/---

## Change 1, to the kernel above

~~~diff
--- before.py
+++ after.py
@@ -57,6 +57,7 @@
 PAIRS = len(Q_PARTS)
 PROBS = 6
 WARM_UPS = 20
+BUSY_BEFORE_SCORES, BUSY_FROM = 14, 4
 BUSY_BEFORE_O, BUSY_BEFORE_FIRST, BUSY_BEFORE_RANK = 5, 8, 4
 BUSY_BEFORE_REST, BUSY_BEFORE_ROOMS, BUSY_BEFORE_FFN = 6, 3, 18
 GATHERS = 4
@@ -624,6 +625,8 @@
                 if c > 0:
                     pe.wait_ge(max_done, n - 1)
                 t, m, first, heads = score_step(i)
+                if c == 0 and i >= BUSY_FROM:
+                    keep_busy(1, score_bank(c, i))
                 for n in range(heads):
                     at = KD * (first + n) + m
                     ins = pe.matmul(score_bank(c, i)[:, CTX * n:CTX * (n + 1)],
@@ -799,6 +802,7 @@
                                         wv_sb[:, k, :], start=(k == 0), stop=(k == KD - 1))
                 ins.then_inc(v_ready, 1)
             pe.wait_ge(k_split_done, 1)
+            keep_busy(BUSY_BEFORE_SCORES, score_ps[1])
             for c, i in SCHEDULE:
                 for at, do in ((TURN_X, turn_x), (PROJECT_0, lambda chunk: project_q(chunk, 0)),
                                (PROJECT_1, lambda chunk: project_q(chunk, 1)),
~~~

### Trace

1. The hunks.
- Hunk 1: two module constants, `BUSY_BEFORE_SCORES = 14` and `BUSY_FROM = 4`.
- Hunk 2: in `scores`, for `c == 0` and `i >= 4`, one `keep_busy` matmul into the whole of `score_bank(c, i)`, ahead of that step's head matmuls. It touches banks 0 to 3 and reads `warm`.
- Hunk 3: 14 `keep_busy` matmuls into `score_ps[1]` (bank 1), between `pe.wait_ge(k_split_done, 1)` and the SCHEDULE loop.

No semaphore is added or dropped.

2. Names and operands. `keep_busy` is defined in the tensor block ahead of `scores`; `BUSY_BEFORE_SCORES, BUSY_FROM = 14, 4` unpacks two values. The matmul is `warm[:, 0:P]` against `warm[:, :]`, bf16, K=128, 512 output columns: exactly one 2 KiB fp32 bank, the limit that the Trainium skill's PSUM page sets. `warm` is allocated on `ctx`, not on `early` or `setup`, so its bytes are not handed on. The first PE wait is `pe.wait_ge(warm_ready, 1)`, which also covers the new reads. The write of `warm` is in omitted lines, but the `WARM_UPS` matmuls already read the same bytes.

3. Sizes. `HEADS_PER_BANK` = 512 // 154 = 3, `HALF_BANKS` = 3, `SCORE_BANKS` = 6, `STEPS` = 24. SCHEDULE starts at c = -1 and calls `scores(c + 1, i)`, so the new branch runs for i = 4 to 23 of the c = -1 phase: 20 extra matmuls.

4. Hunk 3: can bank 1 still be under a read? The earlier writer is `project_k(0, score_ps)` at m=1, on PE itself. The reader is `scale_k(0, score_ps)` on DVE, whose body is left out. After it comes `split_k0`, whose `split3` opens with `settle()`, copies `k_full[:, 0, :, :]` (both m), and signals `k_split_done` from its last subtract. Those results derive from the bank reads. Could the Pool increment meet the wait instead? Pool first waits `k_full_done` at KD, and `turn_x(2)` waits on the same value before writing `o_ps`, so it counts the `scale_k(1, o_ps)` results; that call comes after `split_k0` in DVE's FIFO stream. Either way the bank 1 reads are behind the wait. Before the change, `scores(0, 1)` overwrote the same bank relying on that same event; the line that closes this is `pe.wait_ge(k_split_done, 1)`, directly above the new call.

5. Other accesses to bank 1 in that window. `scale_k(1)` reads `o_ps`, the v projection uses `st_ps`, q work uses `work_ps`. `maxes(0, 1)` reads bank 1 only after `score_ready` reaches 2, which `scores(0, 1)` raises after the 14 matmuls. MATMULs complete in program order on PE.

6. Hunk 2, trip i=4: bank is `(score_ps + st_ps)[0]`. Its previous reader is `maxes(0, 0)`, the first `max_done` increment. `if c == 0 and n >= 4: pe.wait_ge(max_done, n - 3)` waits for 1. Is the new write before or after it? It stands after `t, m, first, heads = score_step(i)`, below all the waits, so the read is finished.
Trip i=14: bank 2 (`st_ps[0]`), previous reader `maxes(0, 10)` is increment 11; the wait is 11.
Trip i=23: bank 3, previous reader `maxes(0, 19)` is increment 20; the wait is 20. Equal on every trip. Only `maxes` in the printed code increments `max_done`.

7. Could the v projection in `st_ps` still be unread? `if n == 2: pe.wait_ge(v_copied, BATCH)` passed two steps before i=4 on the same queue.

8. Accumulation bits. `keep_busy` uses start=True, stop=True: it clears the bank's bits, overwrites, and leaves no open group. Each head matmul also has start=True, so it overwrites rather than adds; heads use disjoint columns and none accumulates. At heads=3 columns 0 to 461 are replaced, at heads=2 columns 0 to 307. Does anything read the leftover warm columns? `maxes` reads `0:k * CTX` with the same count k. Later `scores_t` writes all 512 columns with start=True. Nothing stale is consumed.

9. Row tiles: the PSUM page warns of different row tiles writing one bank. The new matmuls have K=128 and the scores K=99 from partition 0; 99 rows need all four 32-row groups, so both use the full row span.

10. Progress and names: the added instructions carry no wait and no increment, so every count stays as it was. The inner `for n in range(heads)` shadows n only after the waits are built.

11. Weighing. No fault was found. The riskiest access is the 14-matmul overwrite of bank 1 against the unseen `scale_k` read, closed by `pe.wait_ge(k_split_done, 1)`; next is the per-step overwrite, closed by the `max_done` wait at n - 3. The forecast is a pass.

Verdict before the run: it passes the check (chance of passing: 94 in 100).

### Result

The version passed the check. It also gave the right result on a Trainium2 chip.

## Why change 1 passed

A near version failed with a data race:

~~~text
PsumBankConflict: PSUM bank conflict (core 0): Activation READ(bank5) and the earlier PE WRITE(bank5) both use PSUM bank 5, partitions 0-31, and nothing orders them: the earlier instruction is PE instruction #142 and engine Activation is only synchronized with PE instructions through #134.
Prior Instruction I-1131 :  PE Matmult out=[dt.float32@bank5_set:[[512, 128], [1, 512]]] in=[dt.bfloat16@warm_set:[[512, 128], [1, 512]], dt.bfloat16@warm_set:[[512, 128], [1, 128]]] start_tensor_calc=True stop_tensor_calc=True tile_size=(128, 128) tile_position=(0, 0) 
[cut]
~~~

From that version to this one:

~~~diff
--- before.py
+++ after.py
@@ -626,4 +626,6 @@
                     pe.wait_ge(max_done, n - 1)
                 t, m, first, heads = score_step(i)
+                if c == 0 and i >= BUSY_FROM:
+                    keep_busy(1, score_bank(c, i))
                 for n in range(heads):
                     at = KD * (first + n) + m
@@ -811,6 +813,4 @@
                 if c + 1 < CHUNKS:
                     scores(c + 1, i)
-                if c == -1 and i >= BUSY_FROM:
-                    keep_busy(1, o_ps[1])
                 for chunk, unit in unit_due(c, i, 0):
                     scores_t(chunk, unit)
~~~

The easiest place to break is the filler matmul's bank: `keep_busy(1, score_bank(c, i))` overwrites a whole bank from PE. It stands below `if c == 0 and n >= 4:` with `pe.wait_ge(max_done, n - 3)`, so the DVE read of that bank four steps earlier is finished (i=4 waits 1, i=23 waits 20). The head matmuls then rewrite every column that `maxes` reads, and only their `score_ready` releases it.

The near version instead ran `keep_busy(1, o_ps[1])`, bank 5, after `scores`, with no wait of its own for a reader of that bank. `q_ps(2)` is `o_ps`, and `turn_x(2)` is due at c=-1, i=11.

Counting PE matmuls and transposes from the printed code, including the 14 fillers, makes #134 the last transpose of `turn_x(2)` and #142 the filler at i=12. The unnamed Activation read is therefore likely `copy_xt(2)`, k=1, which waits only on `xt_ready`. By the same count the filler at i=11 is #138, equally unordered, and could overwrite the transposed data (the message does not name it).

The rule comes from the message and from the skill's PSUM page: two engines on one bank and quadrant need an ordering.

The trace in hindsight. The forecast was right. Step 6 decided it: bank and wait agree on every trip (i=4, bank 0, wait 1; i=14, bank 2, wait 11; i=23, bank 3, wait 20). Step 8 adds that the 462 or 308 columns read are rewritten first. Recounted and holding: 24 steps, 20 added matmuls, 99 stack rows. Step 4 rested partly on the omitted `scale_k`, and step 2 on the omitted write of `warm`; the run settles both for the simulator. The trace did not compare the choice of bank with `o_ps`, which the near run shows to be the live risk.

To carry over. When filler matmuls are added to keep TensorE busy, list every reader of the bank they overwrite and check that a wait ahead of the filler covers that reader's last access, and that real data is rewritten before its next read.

\---

Work to complete => Output, from the data above, the lines from the line with "8. Accumulation bits." to the line with "9. Row tiles: the" exactly as they stand, both ends included and nothing else.

Expected answer =>
8. Accumulation bits. `keep_busy` uses start=True, stop=True: it clears the bank's bits, overwrites, and leaves no open group. Each head matmul also has start=True, so it overwrites rather than adds; heads use disjoint columns and none accumulates. At heads=3 columns 0 to 461 are replaced, at heads=2 columns 0 to 307. Does anything read the leftover warm columns? `maxes` reads `0:k * CTX` with the same count k. Later `scores_t` writes all 512 columns with start=True. Nothing stale is consumed.

9. Row tiles: the PSUM page warns of different row tiles writing one bank. The new matmuls have K=128 and the scores K=99 from partition 0; 99 rows need all four 32-row groups, so both use the full row span.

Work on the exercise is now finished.